Differential privacy is probably the form of anonymization most comparable to synthetic data in its usefulness. Differential privacy protects data by answering queries with strategically garbled results. Differential privacy-based solutions require a high degree of expertise to make these systems compliant with regulatory frameworks such as HIPAA, and data quality can vary dramatically based on how the system is tuned.
Subsalt’s generative database
Subsalt offers a unique data service that combines common AI techniques with synthetic data and relational database administration. Their goal is to offer not just one data set, but a wide smorgasbord of data sets for different use cases. Some human intervention is required to configure the system, but automation can handle a lot of the work afterward.
Subsalt’s offerings start by pre-computing what data consumers are likely to need. When Subsalt understands what fields in the data interest a data consumer, and the type of analysis they intend to perform, Subsalt runs some AI models that generate synthetic data appropriate for those fields and that analysis, while preserving privacy to the requisite legal or policy bar. Availability of novel result sets can take a few hours, while data that has been previously requested is accessible in seconds.
Subsalt contracts with deidentification experts (i.e., expert determiners) to programmatically determine that privacy is adequately preserved–specifically, that the risk of re-identification is “very low” per HIPAA guidelines–and to attach a report to that effect to the synthetic data set. The report explains the methods used to generate the data and confirms that it can now be considered non-Protected Health Information (non-PHI) and is considered de-identified under HIPAA.
As a result of achieving the de-identified designation, many time-intensive and complex data governance processes can be avoided entirely, such as signing a business associate agreement (BAA) with vendors or reviewing cybersecurity audits of data recipients. Time to access data can be reduced by 95% or more, lowering costs and speeding time to value.

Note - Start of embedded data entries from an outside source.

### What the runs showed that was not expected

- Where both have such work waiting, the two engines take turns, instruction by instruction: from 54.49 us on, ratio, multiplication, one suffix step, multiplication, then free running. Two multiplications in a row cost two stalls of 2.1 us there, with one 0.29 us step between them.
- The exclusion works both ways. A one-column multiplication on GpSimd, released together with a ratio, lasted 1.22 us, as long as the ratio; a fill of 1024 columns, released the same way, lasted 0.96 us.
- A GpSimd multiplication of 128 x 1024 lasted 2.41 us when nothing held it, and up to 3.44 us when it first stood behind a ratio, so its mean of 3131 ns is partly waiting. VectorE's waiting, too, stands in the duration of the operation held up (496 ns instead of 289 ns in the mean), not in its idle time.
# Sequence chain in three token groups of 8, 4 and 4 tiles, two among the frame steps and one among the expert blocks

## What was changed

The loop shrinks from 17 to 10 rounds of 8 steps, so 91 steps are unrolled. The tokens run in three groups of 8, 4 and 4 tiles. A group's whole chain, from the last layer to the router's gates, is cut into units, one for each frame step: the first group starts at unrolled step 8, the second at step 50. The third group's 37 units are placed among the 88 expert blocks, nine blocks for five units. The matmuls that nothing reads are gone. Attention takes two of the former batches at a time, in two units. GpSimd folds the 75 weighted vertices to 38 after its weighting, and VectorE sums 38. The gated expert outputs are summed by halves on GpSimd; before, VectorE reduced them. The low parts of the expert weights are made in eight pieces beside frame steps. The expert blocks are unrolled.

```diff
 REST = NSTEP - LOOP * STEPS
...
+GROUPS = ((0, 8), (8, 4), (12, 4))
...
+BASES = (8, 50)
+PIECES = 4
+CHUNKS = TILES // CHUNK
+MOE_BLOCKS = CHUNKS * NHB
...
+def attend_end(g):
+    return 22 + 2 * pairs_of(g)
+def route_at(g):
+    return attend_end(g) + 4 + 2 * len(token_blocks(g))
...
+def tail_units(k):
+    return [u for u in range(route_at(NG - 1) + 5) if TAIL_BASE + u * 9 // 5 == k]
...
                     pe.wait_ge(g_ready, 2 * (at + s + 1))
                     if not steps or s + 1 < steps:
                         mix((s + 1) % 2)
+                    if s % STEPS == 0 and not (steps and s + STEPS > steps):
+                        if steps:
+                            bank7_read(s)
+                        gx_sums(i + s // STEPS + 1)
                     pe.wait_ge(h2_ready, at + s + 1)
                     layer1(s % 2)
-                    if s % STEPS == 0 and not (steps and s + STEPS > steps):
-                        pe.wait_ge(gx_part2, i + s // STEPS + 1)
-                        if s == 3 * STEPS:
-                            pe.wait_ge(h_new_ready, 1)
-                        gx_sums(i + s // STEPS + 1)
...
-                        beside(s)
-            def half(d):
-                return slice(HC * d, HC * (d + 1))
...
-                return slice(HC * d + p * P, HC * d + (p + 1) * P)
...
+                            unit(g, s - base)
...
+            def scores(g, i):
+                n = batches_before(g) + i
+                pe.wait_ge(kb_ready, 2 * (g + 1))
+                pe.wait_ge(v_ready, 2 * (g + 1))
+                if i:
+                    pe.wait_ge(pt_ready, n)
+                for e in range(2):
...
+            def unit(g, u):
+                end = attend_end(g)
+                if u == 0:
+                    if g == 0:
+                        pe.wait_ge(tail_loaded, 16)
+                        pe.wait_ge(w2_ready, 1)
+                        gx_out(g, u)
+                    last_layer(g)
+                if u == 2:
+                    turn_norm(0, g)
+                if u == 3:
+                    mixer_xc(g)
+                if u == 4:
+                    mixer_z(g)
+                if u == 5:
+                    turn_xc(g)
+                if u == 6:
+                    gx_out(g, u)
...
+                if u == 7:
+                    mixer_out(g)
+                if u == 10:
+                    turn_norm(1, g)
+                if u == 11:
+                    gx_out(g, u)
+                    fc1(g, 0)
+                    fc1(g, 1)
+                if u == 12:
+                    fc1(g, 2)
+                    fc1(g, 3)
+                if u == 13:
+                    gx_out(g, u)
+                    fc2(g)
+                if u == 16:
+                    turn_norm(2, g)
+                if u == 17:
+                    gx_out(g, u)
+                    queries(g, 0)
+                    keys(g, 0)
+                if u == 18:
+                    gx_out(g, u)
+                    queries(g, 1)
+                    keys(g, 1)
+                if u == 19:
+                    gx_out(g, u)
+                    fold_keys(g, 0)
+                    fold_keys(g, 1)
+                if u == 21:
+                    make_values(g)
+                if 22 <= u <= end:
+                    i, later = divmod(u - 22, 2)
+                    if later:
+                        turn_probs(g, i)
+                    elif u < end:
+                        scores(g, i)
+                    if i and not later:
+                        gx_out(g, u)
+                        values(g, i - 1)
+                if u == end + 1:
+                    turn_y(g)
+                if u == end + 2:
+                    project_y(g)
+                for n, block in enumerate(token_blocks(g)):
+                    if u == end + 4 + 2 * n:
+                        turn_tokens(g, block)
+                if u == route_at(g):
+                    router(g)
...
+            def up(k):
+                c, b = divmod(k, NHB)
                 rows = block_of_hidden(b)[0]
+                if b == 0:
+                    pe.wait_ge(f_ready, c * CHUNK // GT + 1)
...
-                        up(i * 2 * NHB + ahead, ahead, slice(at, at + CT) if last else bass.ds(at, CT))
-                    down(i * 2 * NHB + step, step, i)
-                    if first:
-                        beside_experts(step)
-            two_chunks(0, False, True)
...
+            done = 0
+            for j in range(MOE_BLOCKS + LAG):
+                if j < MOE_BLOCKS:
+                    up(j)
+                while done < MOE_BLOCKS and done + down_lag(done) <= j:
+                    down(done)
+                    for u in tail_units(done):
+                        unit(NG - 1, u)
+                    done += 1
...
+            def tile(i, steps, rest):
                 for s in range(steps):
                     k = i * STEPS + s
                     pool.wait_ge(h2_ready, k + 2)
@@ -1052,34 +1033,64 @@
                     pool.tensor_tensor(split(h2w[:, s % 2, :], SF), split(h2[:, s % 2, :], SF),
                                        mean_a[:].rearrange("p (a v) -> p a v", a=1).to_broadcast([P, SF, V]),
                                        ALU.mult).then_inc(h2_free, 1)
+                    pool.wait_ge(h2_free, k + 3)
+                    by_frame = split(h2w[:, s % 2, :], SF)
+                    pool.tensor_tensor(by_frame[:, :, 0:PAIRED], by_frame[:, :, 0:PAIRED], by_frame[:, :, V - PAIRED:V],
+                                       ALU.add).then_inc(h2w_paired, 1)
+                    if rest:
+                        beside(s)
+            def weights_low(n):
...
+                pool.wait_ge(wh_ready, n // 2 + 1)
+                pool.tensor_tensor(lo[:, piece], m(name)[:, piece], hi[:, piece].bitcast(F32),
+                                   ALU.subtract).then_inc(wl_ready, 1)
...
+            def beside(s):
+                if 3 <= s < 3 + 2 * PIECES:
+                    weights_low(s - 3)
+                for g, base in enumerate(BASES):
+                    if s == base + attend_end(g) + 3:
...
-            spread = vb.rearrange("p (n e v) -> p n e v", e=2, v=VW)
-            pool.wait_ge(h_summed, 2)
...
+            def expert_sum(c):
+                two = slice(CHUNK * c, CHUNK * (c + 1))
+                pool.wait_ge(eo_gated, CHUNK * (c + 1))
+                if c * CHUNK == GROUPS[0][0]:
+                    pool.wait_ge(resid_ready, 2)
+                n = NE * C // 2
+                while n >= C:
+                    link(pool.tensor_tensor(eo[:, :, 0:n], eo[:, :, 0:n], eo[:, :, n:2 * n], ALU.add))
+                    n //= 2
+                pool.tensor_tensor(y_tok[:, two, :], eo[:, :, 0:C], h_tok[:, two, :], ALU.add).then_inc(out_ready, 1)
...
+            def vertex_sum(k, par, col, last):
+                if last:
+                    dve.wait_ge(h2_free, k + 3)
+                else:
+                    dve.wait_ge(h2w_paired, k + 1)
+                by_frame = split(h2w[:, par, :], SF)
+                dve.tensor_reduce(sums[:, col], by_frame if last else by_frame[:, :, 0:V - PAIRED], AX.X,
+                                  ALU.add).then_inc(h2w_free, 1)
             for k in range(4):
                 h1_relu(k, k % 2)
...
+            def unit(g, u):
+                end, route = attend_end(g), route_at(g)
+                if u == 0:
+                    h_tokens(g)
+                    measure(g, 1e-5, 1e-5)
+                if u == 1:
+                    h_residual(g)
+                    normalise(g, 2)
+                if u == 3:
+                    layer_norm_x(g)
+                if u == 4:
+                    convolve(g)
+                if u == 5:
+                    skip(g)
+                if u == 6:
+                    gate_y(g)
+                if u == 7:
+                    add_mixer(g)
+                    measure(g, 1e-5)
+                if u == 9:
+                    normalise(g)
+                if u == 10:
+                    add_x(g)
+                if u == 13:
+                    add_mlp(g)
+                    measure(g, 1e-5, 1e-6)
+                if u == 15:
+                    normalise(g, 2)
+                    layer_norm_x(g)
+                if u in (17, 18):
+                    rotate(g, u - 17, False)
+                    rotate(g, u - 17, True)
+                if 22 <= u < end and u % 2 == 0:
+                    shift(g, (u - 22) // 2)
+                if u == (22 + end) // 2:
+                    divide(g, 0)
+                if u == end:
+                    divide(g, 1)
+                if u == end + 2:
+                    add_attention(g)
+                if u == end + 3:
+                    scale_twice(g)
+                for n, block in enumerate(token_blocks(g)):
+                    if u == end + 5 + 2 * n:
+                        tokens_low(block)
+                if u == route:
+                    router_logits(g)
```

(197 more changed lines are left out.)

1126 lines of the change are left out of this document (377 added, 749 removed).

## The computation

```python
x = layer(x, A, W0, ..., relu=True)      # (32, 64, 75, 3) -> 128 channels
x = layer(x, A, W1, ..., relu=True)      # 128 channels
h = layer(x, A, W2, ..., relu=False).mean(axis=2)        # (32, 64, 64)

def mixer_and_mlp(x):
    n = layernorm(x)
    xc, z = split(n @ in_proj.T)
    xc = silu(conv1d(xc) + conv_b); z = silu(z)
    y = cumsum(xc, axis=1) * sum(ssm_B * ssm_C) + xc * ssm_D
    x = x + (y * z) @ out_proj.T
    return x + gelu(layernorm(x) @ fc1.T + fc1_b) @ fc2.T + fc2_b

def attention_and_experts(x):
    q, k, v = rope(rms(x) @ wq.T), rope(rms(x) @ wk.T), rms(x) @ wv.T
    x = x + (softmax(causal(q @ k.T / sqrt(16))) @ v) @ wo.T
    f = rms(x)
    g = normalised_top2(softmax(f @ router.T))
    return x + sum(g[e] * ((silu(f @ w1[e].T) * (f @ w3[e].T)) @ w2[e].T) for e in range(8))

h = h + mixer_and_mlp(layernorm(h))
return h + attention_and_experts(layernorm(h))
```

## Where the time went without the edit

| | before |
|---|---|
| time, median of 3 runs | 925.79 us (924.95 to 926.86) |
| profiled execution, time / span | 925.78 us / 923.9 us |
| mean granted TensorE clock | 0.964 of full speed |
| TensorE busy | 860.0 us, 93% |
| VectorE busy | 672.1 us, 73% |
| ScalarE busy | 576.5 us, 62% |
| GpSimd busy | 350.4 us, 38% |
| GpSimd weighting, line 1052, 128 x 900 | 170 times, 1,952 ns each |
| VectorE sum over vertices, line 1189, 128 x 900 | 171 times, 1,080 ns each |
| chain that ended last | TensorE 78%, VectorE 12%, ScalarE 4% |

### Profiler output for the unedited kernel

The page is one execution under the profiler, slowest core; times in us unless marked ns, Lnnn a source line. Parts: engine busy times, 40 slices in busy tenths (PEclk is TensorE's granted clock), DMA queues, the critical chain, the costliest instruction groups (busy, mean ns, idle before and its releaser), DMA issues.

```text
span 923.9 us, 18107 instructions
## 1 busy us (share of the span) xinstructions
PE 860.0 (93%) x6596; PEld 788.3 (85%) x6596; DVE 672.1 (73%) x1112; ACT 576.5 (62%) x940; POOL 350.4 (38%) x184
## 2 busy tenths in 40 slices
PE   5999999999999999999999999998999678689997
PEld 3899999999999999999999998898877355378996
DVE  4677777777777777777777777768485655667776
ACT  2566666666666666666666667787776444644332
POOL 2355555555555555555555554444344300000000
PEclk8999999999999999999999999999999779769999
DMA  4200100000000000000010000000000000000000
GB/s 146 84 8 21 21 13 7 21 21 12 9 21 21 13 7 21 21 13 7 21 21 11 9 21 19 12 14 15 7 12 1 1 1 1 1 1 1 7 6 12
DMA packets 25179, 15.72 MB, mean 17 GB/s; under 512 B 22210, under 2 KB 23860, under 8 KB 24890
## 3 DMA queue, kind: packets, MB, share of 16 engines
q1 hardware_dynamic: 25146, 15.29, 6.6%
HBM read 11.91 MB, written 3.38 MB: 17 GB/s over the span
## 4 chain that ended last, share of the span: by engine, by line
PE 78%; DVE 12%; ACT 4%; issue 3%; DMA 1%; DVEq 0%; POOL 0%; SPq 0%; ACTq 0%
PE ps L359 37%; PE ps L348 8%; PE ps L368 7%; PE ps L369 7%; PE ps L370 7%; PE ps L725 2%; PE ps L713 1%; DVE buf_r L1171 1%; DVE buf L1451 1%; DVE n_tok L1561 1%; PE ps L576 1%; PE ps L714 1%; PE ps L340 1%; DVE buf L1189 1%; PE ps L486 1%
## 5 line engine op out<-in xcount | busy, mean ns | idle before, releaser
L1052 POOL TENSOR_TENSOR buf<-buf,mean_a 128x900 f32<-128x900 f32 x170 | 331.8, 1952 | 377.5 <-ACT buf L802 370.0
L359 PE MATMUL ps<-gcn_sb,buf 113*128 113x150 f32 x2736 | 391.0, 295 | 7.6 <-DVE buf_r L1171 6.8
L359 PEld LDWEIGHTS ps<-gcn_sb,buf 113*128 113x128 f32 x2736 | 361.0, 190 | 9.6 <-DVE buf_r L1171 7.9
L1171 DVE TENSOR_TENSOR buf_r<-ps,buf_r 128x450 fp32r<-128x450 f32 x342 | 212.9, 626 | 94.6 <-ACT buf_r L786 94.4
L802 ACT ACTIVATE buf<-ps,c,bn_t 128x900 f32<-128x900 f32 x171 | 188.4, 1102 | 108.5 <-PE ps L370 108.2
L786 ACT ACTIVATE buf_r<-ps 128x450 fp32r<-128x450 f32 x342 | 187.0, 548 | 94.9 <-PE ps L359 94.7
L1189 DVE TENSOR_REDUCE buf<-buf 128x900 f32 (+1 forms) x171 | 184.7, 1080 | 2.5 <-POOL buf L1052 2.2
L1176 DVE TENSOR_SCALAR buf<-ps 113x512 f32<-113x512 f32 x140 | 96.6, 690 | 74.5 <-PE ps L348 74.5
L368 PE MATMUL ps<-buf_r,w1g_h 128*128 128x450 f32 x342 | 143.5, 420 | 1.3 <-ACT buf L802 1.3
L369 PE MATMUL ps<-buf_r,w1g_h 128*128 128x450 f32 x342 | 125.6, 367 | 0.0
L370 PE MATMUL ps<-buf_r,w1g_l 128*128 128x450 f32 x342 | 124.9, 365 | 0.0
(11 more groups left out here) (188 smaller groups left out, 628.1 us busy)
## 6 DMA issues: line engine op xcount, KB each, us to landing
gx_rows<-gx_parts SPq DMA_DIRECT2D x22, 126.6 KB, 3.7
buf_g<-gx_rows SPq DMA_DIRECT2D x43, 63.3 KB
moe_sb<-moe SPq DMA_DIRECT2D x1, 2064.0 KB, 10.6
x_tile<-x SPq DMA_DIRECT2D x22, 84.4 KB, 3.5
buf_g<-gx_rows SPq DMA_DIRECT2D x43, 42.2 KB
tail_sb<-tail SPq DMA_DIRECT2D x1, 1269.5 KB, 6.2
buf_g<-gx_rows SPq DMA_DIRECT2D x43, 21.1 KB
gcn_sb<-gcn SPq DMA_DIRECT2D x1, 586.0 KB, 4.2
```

Note that Subsalt does not have to store any data. Once they have the trained generative models, the system can generate synthetic data on the fly when a data consumer enters a SQL query. The original data is stored securely at the health care entity that collected it and is never duplicated into Subsalt’s system.
Subsalt returns synthetic results to the data consumer, who is granted access by the data owner. This ensures that data consumers receive representative data for their use case and data owners can provide this low-risk data without expensive storage costs or complex data management.
In classic query interfaces, without adequate access control, someone could generate a lot of slightly varied synthetic data from the same source table and combine results to re-identify an individual and recreate sensitive data about the individual. Standalone synthetic generators share this weakness.
Subsalt ensures privacy by imposing limits on the number of queries any data consumer can enter. Subsalt also returns the same synthetic records for the same query, so attackers cannot gain new information through repeated queries.
Users can connect to Subsalt from the tools they’re already using: Any tool that can connect to a relational database can connect to Subsalt without any integration work. A video demo shows how Subsalt looks to a data consumer.
The landscape for privacy continues to change as new methods of protecting data are invented, along with more powerful attacks on privacy. We need clever approaches like Subsalt to derive the benefits that health data has the potential to give us without compromising on keeping the data private and secure.